Thursday 27 October 2011

EU leaders agreed on a solution to resolve the debt crisis(Mian Shakeel Aslam)

Mian Shakeel Aslam --- Union leaders announced an agreement Thursday to take on the steps of the debt crisis, including an agreement in conflict with private investors at a loss of 50% of Greek bonds.

The agreement came at the end of marathon talks, the details of a global political response of the public debt and banking problems are threatening the stability of the euro and the global economy to be completed.

The answer points to solve three problems: the debt crisis in Greece, instability in the banking sector rescue fund, and a very outdated.
Under the new plan, the Greek bondholders voluntarily reduce the value of Greek bonds by 50%, which translates into € 100 million and reduced the burden of national debt to 120% of economic output by 150%.

Charles Dallara, head of the Institute of International Finance, the private sector in the talks, welcomed the agreement. In a statement, said that private investors will accept the reduction of 50% ", with the assistance of € 30 billion" package from the official participation of the private sector.
The agreement also provides for the establishment of a new funding program with the International Monetary Fund worth up to € 100 million, according to a statement.

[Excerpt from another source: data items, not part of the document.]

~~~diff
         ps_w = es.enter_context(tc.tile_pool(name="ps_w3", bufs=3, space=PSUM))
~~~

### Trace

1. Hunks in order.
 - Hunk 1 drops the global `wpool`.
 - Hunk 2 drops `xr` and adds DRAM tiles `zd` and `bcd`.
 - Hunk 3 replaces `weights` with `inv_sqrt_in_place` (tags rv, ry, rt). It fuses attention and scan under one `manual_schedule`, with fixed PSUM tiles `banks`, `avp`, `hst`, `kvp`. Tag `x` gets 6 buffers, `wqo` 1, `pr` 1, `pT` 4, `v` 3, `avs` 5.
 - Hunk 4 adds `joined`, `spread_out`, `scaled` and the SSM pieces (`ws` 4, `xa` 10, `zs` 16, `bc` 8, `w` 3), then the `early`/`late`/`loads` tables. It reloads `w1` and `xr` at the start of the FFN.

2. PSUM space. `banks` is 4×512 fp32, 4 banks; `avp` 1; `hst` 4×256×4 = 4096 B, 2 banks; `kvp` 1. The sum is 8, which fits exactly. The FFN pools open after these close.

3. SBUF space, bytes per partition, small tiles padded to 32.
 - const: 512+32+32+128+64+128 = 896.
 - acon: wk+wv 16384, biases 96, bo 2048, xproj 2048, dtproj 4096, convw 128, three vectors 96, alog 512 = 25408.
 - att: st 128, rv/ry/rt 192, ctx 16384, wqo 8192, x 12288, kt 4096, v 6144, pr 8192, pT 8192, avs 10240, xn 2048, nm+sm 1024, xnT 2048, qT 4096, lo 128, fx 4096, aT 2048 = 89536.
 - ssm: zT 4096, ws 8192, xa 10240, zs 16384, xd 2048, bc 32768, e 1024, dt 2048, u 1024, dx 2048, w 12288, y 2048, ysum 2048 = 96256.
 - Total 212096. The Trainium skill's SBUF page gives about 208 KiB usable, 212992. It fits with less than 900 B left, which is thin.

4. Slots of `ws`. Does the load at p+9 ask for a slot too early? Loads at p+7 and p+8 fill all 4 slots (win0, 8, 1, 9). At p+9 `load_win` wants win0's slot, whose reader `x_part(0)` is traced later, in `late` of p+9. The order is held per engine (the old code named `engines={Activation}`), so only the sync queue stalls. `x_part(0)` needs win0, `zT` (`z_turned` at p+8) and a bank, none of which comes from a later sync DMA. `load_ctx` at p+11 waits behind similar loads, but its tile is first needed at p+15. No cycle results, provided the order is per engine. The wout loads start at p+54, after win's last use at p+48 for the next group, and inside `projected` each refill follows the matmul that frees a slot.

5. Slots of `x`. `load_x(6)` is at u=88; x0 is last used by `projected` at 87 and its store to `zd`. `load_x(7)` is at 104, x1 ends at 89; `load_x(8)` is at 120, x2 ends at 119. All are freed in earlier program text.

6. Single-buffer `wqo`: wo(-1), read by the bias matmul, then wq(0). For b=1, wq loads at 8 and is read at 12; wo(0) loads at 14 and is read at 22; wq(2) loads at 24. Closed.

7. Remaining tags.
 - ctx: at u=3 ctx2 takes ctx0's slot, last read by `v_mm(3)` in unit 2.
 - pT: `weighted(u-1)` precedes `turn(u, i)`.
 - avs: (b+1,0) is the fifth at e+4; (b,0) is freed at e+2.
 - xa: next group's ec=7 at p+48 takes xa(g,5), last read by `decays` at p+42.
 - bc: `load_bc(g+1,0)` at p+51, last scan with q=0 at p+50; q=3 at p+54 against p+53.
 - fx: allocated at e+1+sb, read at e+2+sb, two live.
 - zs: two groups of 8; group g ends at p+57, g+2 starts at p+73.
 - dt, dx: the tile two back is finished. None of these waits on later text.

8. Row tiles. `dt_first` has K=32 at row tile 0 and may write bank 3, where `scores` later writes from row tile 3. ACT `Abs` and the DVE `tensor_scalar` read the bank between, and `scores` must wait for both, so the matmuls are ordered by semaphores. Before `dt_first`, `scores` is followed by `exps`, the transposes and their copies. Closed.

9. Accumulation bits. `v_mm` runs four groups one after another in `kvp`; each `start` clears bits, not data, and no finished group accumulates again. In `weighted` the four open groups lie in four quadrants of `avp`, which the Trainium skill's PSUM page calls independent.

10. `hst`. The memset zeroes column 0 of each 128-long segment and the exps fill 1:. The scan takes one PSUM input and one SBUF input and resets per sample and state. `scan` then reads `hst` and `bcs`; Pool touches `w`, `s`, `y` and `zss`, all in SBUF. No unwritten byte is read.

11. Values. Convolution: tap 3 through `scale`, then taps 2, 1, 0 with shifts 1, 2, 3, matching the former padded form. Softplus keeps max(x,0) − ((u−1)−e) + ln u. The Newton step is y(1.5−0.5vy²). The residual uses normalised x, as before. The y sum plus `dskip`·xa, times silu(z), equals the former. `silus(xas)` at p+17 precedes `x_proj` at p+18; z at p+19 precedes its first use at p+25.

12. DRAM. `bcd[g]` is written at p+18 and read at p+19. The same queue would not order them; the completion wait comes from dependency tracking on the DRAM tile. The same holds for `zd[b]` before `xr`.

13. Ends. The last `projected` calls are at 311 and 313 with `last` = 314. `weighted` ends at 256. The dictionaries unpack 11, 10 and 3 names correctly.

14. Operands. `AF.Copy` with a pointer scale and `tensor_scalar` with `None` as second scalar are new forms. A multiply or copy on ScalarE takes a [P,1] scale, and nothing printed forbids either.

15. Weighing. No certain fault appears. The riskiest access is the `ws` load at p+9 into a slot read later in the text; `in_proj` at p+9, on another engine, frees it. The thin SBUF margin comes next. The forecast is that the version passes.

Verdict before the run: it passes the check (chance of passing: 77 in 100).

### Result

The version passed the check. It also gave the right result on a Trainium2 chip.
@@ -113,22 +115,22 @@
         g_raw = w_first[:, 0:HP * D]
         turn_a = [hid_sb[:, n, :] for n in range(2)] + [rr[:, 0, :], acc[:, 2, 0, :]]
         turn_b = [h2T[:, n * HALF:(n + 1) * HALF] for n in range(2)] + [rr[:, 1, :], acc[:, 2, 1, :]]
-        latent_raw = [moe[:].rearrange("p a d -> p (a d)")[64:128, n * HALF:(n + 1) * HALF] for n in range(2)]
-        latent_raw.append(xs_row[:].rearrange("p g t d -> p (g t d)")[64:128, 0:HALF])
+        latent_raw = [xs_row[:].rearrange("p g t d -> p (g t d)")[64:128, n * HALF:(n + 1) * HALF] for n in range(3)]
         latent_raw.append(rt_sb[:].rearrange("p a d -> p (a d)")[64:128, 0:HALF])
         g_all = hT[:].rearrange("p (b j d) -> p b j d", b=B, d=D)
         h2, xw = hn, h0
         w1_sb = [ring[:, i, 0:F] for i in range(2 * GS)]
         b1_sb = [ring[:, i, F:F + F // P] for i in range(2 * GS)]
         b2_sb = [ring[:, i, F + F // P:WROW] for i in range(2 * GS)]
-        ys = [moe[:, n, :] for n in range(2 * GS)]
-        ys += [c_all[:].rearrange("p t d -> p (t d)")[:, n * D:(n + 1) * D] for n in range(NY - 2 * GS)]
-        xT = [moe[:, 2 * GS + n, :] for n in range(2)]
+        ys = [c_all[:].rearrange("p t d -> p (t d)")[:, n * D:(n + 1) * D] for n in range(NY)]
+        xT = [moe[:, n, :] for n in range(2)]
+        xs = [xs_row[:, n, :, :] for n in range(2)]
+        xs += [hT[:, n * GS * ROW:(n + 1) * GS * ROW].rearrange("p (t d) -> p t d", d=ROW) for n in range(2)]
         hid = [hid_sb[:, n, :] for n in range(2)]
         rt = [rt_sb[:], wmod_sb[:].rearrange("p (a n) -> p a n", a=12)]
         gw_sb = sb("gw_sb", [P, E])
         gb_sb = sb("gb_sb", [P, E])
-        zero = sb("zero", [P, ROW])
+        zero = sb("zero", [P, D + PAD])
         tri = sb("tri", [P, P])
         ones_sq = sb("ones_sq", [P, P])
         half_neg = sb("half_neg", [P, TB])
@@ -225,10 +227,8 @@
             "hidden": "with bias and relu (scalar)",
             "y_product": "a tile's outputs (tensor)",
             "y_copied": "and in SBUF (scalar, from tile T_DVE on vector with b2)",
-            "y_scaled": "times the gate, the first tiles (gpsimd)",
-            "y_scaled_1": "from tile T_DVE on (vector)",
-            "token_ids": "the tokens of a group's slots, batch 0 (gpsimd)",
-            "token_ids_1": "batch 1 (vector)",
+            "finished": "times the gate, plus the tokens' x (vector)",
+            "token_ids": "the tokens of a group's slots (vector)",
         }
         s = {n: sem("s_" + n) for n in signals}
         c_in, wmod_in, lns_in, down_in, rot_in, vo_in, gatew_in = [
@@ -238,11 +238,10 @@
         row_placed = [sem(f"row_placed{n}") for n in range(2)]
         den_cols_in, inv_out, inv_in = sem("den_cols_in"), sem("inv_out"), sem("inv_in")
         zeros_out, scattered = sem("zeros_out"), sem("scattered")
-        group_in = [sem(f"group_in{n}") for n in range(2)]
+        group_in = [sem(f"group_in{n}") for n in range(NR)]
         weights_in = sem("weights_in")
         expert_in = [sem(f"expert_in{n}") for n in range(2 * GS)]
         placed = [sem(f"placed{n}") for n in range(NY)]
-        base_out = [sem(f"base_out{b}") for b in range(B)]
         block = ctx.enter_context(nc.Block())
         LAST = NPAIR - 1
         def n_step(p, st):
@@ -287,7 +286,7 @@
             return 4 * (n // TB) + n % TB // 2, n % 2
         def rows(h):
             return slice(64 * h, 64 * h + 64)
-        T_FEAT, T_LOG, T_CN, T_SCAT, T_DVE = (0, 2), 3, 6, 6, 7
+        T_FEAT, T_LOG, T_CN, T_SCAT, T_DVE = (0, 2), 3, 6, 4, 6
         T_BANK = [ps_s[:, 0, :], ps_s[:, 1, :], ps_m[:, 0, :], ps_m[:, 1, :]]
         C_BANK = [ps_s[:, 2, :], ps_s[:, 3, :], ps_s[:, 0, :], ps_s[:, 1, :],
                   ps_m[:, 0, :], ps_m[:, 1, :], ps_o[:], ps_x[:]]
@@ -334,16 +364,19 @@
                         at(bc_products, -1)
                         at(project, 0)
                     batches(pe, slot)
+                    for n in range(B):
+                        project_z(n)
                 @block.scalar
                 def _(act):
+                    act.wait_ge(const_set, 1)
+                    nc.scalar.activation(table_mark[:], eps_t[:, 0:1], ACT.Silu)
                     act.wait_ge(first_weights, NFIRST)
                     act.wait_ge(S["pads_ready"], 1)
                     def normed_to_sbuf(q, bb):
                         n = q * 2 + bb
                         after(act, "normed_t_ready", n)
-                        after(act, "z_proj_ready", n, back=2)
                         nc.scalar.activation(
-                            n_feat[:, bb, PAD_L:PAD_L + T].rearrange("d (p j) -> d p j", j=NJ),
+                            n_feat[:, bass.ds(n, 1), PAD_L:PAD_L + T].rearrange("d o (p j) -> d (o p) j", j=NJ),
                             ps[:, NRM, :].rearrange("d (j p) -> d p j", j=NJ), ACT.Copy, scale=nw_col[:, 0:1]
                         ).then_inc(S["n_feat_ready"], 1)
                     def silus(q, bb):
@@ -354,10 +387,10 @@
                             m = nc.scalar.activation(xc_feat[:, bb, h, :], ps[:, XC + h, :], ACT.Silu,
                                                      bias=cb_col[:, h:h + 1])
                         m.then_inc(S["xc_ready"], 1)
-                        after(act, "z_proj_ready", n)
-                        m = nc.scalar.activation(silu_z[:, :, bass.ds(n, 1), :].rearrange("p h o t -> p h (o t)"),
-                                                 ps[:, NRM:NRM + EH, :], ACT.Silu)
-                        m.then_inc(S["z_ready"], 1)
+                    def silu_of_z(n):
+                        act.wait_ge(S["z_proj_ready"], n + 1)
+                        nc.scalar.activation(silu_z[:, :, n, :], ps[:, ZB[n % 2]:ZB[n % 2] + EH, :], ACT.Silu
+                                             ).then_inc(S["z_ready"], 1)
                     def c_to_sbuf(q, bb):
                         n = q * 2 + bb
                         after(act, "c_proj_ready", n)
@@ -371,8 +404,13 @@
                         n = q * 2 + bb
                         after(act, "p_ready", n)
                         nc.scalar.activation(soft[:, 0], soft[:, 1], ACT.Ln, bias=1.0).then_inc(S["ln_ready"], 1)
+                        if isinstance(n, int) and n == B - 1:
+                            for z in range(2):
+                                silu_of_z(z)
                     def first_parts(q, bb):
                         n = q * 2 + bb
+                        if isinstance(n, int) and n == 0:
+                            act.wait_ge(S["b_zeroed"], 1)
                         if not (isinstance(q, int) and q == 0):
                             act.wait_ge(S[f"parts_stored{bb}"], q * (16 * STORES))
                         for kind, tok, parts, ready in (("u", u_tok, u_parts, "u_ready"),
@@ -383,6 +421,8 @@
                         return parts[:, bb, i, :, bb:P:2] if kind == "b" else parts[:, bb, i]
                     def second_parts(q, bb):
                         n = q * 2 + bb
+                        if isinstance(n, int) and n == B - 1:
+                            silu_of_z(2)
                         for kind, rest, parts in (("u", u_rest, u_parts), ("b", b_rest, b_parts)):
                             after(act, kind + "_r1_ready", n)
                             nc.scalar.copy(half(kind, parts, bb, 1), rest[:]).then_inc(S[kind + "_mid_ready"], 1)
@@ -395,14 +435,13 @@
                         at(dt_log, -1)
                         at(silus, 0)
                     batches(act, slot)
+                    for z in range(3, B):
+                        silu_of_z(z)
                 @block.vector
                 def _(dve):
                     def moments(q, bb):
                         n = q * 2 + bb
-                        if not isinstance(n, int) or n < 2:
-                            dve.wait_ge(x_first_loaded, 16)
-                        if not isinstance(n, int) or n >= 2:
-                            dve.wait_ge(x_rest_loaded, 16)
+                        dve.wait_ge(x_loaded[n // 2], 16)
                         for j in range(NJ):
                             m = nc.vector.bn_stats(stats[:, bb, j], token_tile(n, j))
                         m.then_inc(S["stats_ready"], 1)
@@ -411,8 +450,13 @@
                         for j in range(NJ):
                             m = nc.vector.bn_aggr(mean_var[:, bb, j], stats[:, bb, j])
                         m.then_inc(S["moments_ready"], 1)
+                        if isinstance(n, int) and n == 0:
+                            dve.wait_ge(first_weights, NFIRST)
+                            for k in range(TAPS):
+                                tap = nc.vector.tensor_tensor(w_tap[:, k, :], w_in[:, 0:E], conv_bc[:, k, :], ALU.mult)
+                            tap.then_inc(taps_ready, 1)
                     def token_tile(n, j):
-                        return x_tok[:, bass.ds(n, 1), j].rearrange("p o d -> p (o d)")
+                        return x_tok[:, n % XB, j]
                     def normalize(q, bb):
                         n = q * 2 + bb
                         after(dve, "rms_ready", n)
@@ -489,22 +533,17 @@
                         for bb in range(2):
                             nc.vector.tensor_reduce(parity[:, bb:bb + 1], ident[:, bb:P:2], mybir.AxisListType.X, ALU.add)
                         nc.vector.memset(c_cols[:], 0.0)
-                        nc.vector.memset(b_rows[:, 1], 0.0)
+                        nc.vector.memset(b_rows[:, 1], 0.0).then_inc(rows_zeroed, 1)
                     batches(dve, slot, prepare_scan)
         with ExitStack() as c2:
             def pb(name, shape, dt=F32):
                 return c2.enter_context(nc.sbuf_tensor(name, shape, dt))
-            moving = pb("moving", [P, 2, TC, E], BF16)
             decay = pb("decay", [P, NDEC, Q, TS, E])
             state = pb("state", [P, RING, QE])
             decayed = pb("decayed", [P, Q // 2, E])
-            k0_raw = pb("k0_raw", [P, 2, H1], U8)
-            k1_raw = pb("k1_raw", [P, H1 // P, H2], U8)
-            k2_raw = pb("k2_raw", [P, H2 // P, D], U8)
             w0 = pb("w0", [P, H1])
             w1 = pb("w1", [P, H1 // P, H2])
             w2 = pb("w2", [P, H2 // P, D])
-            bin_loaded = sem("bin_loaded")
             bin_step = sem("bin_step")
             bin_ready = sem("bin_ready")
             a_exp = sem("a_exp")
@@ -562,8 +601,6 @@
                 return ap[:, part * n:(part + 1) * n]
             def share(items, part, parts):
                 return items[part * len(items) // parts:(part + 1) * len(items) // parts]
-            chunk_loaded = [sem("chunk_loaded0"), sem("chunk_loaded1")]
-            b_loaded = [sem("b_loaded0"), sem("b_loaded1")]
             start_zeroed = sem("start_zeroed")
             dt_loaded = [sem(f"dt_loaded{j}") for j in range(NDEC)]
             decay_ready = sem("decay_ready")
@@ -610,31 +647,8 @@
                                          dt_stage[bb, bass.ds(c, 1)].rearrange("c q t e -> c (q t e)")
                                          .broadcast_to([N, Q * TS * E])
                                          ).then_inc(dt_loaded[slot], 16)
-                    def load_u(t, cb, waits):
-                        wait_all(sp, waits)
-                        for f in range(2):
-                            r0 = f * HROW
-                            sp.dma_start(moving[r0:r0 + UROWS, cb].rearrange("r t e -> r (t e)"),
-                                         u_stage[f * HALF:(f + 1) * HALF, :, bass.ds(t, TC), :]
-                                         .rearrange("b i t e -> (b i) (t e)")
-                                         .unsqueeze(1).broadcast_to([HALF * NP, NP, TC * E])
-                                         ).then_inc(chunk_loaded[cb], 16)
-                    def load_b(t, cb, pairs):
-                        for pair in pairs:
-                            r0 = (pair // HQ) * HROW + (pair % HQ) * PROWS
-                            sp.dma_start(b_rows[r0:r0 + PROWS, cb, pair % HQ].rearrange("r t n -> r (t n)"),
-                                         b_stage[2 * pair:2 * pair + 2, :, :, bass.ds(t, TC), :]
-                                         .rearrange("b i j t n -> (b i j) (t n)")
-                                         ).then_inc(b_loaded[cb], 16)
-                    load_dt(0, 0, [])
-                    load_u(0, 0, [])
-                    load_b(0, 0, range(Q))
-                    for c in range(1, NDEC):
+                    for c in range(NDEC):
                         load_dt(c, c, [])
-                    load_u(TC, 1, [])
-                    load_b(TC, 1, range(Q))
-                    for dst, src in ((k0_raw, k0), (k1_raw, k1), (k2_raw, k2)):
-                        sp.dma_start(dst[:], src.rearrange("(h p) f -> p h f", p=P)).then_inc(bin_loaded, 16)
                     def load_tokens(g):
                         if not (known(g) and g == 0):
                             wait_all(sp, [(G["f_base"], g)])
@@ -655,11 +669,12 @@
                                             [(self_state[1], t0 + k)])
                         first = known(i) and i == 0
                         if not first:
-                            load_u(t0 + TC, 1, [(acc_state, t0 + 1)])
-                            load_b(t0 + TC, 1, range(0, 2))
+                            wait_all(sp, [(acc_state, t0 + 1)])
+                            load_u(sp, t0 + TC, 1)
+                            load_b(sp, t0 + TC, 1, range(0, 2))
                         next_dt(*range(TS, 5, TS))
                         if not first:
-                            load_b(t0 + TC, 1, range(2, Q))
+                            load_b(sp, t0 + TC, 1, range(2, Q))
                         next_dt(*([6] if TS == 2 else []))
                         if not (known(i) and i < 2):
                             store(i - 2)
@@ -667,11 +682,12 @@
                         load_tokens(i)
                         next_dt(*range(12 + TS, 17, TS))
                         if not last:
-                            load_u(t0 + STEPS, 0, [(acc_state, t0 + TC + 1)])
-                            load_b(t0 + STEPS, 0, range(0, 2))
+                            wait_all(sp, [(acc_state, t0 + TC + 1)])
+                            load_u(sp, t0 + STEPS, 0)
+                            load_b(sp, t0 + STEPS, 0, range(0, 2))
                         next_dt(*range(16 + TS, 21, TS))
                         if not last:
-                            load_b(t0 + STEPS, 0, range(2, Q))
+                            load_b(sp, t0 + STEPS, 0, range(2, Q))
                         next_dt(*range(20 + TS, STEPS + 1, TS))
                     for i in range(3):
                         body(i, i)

Stronger the rescue fund: The two leaders agreed on ways to rescue the firepower of the EU funds, such as the European Financial Stability Fund to increase known. The methods take the bottom four or five times, the statement said, increasing its resources to one billionth of about €

The fund will provide for the treatment of partial new issues of government bonds. They are the creation of one or more Special Investment Vehicles, which is complemented open to the private sector players such as sovereign wealth funds.

China has already expressed interest in supporting the special investment mechanism expressed. The possibility that China could back the bailout helped lift U.S. share prices on Wednesday.

Huge reserves of the banks: the State and also agreed to increase capital requirements for banks vulnerable to losses of government bonds in the euro area.
"The main aim of the exercise is to promote confidence in the banking sector," said European Council President Herman Van Rompuy.
Banks would be forced to dramatically reduce the level of core capital by 9% increase on a cushion against potential losses to produce.

Based on market rates in September, the banks must raise total of 106.000.000.000 € to achieve the new targets, according to the European Banking Authority.
This is comparable to estimates by the International Monetary Fund and the private sector economists in the range between € 100 and € 300,000,000,000th
The banks will have to meet these new requirements, according to a statement by the end of June 2012.

Jose Barroso, President of the European Commission, said that the technical work necessary to accomplish the actions will be completed "in the coming weeks."

"The key is implementation," said Barroso. "There is not enough to make commitments."